So i worked with veterans for a few years.
To me, John is absolutely reminiscent of a lot of the… slightly scarier vets?
Like he absolutely is hyper vigilant
Like… people only picture that as like scared and eyes darting all over the place, panicky, but … it also manifests in a much… slower… more deliberate way of looking around. Walking into a room and taking a quick scan of it to pick out the best way to escape, the most likely looking people to start trouble, mood of the room so you know if you need to play it cool.
So he walks through the door, quick glare at everyone, then a forced smile as he loosens his posture and plays it cool. But the SECOND anything starts turning he isn’t remotely startled, just moves right towards that stack of beer bottles he noticed on his way in, palms it and positions himself where he needs to be in order to take someone out. When the situation cools he’s reluctant to put the bottle down, but he does it anyways. Either spends the rest of the evening hovering near the bottles or else purposely stays away from them, while being incredibly aware of how far away they are.

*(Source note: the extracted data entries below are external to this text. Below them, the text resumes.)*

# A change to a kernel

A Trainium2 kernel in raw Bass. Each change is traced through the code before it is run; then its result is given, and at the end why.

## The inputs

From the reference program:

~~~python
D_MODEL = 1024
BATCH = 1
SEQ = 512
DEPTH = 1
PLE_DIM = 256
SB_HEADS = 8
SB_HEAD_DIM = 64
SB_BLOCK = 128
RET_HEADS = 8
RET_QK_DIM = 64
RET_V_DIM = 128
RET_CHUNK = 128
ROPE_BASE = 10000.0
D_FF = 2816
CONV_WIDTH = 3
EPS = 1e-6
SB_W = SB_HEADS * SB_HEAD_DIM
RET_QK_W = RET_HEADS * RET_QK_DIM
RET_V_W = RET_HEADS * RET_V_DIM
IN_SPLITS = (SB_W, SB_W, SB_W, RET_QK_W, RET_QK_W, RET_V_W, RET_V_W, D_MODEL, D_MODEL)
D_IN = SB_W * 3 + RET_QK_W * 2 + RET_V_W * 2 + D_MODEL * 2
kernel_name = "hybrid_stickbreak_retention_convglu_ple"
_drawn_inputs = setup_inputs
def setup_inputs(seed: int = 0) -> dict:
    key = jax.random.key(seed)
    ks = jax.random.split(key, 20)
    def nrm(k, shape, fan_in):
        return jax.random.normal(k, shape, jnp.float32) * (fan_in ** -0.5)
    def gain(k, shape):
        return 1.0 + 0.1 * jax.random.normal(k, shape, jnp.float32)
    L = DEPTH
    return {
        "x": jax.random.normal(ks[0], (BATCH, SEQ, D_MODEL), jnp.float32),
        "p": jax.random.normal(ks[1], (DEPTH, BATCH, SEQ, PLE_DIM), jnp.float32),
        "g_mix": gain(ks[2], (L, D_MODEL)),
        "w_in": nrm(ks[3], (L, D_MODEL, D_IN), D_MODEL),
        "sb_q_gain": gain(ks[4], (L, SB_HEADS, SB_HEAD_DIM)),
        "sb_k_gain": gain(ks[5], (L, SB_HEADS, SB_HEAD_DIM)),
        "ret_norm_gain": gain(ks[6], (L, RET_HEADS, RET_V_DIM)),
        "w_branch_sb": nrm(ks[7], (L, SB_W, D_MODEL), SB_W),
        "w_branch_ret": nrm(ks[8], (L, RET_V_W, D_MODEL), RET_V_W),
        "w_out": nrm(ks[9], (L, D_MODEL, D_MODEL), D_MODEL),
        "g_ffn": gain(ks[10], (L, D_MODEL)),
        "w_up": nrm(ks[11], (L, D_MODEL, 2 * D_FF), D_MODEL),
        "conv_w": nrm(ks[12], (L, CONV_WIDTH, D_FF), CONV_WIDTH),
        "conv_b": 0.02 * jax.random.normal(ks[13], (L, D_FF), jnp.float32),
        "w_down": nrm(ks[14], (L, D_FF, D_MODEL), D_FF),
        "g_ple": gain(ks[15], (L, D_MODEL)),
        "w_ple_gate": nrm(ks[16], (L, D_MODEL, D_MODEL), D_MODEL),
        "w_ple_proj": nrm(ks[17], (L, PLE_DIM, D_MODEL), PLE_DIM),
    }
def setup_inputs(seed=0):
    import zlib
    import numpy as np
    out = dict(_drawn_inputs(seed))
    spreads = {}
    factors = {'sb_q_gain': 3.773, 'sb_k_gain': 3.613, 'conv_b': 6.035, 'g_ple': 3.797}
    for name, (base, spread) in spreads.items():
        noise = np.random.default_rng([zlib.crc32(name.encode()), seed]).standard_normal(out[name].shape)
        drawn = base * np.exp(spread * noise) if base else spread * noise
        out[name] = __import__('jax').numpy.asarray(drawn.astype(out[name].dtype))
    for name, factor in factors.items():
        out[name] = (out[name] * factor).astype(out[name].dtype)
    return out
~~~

JOhn’s the type of vet that seems pretty much to be fine, but his family will say hes secretive and more intense than he used to be.
John is the kind that stays completely calm and quiet while someone yells at him, but everything in the set of his jaw and the way he’s shifted his balance, screams out silently ‘please give me a reason, any reason, you have no idea who you’re picking a fight with’

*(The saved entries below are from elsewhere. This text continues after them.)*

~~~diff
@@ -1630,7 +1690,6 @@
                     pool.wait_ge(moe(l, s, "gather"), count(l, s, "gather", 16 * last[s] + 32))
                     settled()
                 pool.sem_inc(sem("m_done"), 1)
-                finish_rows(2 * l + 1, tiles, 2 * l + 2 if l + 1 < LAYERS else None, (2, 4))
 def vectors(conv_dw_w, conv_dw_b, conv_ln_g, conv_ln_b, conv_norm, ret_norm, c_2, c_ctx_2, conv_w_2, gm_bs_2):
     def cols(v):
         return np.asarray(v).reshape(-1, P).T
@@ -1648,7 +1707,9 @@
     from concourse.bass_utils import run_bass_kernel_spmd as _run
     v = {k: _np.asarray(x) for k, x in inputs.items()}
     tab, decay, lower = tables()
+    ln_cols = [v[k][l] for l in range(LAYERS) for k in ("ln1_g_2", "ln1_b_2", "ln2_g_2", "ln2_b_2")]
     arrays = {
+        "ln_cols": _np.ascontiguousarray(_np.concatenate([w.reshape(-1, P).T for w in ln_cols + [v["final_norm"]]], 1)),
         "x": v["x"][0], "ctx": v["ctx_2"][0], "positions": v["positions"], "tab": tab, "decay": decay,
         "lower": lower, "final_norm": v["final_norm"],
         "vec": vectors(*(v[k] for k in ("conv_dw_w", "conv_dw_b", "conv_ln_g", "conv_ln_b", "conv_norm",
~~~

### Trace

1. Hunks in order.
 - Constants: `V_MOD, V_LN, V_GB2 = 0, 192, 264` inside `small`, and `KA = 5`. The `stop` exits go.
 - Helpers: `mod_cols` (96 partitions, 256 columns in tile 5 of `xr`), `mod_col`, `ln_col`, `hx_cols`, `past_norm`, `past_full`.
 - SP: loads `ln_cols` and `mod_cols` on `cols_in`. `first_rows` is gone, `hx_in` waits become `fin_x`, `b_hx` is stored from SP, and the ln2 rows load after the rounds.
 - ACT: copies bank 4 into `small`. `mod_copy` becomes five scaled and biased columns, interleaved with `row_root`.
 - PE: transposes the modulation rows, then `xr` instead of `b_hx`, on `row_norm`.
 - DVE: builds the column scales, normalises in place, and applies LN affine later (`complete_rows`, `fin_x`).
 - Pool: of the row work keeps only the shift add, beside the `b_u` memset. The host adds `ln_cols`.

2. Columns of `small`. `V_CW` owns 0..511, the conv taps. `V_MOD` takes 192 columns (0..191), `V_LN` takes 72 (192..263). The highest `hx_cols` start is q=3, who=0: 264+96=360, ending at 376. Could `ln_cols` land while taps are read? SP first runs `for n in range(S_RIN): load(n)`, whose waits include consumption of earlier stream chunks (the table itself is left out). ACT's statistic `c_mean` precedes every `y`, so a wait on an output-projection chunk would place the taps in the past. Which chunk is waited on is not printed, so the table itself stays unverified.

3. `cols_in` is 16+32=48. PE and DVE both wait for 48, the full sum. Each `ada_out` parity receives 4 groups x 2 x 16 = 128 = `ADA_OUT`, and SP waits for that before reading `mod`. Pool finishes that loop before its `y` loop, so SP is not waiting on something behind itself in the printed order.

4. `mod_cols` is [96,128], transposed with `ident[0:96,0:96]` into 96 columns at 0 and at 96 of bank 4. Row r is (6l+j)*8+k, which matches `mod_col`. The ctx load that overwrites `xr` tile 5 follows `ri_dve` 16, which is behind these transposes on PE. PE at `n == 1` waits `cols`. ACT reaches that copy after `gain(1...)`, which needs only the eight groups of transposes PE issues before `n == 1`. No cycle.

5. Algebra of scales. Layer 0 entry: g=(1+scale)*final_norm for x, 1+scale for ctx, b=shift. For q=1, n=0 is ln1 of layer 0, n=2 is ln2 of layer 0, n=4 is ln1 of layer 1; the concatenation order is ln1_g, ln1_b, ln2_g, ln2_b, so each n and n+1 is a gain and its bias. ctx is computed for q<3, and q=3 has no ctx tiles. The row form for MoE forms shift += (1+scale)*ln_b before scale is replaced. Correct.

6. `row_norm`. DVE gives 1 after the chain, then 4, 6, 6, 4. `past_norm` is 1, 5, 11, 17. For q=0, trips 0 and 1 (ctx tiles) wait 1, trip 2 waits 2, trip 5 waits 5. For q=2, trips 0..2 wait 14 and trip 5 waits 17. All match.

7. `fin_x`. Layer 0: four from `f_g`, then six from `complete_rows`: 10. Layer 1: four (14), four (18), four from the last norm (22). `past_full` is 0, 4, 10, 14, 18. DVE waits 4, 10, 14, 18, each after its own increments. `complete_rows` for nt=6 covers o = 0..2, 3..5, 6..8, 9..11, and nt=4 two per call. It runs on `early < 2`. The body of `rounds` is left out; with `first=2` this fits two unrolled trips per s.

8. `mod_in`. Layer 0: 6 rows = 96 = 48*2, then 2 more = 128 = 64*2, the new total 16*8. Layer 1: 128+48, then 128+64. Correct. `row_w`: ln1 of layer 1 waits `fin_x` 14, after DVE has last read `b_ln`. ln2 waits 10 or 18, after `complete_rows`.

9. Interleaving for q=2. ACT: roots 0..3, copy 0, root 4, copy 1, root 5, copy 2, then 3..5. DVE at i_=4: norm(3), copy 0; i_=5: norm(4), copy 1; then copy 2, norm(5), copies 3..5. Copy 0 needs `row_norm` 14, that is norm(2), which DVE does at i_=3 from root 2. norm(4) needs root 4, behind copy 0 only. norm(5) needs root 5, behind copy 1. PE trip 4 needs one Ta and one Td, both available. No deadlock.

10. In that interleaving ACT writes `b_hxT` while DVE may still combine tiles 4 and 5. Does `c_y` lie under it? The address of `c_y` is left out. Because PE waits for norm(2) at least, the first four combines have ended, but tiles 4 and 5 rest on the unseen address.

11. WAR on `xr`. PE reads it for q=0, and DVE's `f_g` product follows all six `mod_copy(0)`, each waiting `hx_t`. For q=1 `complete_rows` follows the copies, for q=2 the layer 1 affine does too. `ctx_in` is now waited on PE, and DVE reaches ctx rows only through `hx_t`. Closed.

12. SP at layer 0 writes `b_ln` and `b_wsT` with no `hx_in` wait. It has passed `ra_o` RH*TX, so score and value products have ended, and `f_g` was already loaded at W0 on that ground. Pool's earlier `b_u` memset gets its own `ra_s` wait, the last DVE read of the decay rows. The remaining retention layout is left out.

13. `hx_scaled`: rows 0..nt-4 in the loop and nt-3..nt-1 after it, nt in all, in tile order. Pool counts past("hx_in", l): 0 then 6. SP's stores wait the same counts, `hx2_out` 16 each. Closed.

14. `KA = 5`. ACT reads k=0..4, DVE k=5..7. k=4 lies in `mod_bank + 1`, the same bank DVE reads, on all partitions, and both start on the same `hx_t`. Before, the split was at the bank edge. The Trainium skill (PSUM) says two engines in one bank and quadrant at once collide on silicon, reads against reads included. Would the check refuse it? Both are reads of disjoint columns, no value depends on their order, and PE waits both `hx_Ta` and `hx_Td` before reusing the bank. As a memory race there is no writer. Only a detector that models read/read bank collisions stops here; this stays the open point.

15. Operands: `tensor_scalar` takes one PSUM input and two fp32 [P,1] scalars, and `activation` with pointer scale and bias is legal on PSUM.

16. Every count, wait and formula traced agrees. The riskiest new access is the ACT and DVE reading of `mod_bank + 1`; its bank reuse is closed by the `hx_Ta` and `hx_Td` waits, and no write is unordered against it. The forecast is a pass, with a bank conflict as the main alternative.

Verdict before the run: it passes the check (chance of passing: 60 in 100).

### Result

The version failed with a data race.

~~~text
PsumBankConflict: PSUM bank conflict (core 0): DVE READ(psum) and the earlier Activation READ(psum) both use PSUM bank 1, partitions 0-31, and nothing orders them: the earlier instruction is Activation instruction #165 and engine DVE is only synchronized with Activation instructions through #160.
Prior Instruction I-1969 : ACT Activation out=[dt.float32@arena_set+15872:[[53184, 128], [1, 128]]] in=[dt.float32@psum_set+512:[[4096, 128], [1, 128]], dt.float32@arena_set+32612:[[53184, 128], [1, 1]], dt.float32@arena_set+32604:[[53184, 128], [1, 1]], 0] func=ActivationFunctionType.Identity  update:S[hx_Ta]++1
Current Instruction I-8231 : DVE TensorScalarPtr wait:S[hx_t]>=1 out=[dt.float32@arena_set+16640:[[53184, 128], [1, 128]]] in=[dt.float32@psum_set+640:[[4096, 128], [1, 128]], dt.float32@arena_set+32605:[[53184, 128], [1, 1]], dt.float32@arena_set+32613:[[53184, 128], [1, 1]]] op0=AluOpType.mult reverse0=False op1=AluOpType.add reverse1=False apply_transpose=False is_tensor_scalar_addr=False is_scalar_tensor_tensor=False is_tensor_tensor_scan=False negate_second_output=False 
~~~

i ADORE john but anytime i see a fic where he is nothing but sweet and understanding, all i can think is how much, to me, JOhn is playing the role of a civilian. He knows how to do it, and most people probably think he plays it flawlessly.

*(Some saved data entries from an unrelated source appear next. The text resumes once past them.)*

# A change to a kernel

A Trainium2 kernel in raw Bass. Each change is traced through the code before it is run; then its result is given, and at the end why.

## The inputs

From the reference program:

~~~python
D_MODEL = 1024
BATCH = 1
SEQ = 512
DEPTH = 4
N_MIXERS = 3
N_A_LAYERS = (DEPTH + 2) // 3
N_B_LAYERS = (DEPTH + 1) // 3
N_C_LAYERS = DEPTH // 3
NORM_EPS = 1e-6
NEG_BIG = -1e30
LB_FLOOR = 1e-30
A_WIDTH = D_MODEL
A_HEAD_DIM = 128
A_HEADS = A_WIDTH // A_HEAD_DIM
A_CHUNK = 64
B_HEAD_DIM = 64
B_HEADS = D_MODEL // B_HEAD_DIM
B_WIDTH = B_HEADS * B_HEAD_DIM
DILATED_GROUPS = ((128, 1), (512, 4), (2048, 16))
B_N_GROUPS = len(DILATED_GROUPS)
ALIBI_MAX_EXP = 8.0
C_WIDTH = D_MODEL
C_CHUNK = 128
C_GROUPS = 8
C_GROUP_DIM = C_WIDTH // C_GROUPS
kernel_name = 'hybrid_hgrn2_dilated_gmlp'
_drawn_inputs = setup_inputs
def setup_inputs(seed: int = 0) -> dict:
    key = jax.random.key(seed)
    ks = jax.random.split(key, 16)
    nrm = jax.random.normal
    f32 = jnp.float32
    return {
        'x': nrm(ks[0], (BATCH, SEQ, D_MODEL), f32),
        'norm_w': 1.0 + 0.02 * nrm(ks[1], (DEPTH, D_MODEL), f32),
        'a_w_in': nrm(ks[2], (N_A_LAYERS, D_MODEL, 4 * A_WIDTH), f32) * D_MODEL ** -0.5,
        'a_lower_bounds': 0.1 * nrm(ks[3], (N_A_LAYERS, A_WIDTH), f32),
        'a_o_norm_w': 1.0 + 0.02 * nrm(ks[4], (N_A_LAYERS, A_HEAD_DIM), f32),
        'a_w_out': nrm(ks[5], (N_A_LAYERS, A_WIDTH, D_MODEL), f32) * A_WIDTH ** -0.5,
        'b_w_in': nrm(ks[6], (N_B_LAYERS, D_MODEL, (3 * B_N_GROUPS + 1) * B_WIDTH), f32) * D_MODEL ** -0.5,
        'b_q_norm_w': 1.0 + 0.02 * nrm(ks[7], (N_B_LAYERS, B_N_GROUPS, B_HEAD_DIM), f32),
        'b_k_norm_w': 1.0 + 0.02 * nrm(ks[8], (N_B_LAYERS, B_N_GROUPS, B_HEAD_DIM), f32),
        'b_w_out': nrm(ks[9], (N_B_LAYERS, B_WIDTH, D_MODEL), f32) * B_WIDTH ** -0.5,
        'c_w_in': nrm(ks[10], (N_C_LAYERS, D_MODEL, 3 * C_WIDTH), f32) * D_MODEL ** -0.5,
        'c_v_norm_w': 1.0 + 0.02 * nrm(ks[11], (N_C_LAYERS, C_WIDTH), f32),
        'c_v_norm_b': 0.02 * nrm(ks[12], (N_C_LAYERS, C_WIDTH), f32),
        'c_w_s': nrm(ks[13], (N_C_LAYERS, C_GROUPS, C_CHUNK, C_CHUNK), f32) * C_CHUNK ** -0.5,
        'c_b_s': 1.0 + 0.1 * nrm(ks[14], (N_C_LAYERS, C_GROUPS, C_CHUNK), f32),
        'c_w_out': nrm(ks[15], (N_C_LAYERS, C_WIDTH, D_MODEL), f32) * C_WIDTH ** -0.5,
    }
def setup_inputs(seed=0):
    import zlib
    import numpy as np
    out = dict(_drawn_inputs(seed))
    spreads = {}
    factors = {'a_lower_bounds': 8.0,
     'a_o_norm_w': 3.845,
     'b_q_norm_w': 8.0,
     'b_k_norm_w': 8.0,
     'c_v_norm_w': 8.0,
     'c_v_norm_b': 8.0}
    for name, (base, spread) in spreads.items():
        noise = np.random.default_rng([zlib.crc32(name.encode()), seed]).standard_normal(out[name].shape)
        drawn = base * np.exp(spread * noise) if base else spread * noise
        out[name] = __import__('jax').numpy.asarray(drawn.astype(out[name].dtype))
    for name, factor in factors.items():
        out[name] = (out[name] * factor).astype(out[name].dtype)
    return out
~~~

(((sorry mycroft, you have no idea what you’re talking about. PTSD manifests in a lot of ways, and John’s particular version isn’t even rare))
I love this and agree it is so, so John. I come from a military family and there is so much about him that I recognise.
Thank you for writing this! I know next to nothing about PTSD but I’d like to know more.
If you don’t mind me asking: What is your take on John beating Sherlock in The Lying Detective?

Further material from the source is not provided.